Generally, it is not common for a party to a personal injury litigation to be given leave to adduce expert evidence on the issue of liability. In the recent case of Lau Kwai Yin v Tack Hsin Restaurant (London) Ltd HCPI 927/2013 adjudged on 23 December 2015, the Court shed light on the circumstances where it would be proper to grant leave to a party to adduce expert evidence on the issue of liability in a personal injury claim.
This case concerned a burnt case in the kitchen of a restaurant. On the day of accident, the Plaintiff was using the wok range on which a wok that was half-filled with hot cooking oil had been placed. When the Plaintiff switched on the main burner valve, there was a sudden explosion and the wok toppled over, causing the hot cooking oil in the wok to spill out and splash all over him (“Accident”). As a result, the Plaintiff sustained scald and burn injuries and he brought persona injury proceedings against his employer (1st Defendant) and the registered gas installer and maintenance contractor of the wok ranges installed and used in the kitchen (2nd Defendant).

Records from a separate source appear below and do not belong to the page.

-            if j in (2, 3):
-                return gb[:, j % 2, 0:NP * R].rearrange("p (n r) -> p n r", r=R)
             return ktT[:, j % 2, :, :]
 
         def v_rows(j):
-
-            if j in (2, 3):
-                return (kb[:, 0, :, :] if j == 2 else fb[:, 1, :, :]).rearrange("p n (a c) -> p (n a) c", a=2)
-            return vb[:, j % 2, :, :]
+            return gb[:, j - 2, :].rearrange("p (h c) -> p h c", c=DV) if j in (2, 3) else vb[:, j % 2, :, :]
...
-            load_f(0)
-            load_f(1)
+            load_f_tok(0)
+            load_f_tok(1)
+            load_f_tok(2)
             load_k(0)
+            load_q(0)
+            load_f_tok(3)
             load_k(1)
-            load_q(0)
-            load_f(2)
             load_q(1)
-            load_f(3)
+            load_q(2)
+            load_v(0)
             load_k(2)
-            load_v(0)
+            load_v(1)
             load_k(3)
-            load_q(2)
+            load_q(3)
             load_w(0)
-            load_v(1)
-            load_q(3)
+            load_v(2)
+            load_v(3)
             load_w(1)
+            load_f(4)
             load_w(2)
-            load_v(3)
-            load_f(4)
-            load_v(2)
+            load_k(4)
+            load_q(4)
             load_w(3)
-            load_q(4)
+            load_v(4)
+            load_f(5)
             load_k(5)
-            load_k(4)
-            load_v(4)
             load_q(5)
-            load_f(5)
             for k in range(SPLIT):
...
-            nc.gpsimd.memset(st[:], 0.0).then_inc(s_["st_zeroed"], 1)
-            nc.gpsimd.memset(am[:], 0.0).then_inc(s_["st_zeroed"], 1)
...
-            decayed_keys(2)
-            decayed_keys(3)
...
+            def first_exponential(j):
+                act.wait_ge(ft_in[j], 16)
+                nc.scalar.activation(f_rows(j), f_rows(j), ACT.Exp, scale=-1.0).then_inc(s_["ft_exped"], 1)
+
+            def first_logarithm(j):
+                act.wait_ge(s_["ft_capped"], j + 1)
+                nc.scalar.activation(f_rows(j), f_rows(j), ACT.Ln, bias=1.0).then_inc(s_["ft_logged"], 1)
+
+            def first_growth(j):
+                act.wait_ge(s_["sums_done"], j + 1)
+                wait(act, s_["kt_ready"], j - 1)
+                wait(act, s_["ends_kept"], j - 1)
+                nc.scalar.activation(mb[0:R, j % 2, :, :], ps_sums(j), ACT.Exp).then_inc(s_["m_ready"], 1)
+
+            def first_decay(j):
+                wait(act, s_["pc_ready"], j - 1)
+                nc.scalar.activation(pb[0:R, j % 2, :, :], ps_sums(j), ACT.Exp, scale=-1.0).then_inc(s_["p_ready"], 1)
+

The cause(s) of the Accident was unknown notwithstanding investigation have been done by the Labour Department, the Electrical and Mechanical Services Department, Town Gas and the 2nd Defendant. No defect or abnormality of the gas appliance in question could be observed, and the cause of the Accident could not be ascertained or identified. The Plaintiff relied on and pleaded the common law doctrine of res ipsa loquitur, literally meaning the thing speaks for itself, to establish negligence on the 1st and 2nd Defendants’ part. In essence, the doctrine of res ipsa loquitur is a rule that infers negligence from the very nature of an accident or injury, in the absence of direct evidence that the defendants have been negligent. Both Defendants denied the application of such a doctrine. 2
The Plaintiff employed an expert after the Accident to give opinion on the issue of liability. The expert could not identify a clear cause but he made two postulations on causation (“Expert Report”). One was the accumulation of un-burnt gas in the combustion chamber; the other was “incomplete closure of the safety gas valve controlled by the flame detector”. Subsequently, the Plaintiff applied for leave to adduce the Expert Report which application was dismissed by a High Court Master who rejected the two postulations as being implausible, among other reasons of refusal. The Plaintiff then appealed against the refusal to grant leave.
Leave to Adduce Expert Evidence
The Honourable Mr. Justice Bharwaney presiding the interlocutory appeal, held that in the case, since all accident reports could not identify the cause of the accident, and without the assistance of expert evidence, the Court would have no choice but to conclude that the Plaintiff had failed to prove his case against the Defendants. Thus, to deny the Plaintiff’s application to adduce the Expert Report would cause injustice unless the Export Report was totally devoid of merits and probative value and should be rejected at the outset (which was not so in the case).
Citing the case of Fung Chun Man v Hospital Authority HCPI 1113/2006, The Honourable Mr. Justice Bharwaney summarized the Court’s position on the admissibility of expert evidence, that it must firstly be in a recognized discipline, reasonably required to enable the Court to resolve the issues in dispute, and proportionate. Therefore, although the explanations on the cause(s) of the Accident in the Expert Report were considered implausible by the Master, potential implausibility did not provide the basis for refusal to grant leave to adduce the Expert Report. At the end of the day, it is the trial judge who would decide whether to accept the expert evidence.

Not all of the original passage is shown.